Of the remaining contributors, Gert Schiff is good on the book that shows Picasso developing his treatment of the rape of the Sabines, Sam Hunter cogently traces the impact of World War II, and Claude Picasso`s foreword offers a telling glimpse into the artist`s studio. Only Rosalind Krauss is a disappointment, slighting the sketchbooks in favor of doing a star turn.

Pages from the complete sketchbooks are reproduced faithfully, though when writers require supplementary illustrations, they are shown in a format much too small. Similarly, the selections from other sketchbooks are reproduced large enough to admit considerable detail, whereas all

reproductions in the catalogue raissone are crowded at the top of each page and, for reasons of design, again are miniscule.

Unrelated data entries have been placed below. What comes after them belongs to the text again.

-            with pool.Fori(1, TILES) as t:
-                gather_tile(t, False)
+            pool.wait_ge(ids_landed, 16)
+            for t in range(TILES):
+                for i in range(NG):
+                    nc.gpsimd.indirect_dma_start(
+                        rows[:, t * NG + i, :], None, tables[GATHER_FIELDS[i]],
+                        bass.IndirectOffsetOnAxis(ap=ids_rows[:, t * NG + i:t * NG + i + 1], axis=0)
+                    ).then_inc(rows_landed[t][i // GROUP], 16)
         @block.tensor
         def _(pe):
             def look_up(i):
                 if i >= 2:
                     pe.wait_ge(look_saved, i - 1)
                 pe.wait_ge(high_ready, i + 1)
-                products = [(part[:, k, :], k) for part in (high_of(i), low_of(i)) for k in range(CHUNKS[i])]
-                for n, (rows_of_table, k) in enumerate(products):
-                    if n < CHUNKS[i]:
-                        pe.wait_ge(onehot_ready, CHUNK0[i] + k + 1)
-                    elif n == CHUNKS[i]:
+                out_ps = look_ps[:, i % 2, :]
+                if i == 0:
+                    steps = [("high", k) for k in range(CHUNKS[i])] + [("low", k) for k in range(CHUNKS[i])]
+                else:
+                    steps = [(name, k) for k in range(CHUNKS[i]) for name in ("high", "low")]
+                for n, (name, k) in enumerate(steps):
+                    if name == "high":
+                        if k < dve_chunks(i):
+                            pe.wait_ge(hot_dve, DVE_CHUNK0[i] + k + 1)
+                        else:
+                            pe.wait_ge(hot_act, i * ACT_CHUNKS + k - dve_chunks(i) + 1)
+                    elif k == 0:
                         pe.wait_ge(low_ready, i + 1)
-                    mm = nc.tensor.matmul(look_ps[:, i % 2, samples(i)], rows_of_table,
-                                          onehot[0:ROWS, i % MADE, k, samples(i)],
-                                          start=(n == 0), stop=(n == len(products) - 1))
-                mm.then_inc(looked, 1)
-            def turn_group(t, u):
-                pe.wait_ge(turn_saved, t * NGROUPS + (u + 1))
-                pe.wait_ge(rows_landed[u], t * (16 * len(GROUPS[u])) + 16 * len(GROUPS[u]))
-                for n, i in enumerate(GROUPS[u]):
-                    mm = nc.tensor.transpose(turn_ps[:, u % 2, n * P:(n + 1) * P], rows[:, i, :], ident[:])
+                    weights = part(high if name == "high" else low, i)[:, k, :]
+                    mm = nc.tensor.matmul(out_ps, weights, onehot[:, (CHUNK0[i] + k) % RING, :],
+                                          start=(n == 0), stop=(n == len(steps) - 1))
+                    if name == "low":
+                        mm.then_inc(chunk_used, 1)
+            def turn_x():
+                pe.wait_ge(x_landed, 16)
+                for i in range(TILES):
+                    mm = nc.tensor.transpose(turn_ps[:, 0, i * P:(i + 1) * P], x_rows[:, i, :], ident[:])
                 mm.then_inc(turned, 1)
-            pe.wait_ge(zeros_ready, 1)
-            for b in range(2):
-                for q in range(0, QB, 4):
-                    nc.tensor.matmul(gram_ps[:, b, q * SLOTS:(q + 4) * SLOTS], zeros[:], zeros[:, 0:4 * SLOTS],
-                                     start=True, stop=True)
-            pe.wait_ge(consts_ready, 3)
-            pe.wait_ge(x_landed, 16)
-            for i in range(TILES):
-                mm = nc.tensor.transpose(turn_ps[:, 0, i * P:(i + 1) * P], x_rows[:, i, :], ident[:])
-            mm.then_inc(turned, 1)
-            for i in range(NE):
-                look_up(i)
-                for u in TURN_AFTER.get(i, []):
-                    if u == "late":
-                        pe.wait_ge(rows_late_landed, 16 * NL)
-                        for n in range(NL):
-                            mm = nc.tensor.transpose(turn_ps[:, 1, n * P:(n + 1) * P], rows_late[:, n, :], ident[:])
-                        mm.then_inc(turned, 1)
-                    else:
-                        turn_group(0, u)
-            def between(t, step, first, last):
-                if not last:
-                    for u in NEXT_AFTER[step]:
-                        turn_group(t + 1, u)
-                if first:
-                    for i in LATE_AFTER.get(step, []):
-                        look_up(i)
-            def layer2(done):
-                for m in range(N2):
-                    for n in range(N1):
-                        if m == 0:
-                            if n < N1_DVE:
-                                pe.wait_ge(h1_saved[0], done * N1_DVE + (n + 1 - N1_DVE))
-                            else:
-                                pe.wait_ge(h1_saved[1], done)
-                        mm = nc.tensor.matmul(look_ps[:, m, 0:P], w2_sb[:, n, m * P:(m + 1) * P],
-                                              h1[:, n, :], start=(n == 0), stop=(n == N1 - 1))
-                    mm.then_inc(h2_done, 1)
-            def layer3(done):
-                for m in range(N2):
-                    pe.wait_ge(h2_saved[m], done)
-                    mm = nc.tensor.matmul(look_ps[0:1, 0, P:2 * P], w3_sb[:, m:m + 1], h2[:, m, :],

Matthew Marks` catalogue descriptions are necessarily detailed. However, it would have been helpful to have identifications appended, for while a reader may recognize Mme. Eugenia Errazuriz as Picasso`s Chilean patroness, connections with the likes of the Princesse de Broglie are far less specific. In other words, if you have to turn to Stravinsky`s memoirs to discover the significance of the entry ”Ragtime”–Picasso designed the cover for the composer`s piano version of the score–you know this catalogue could have been better.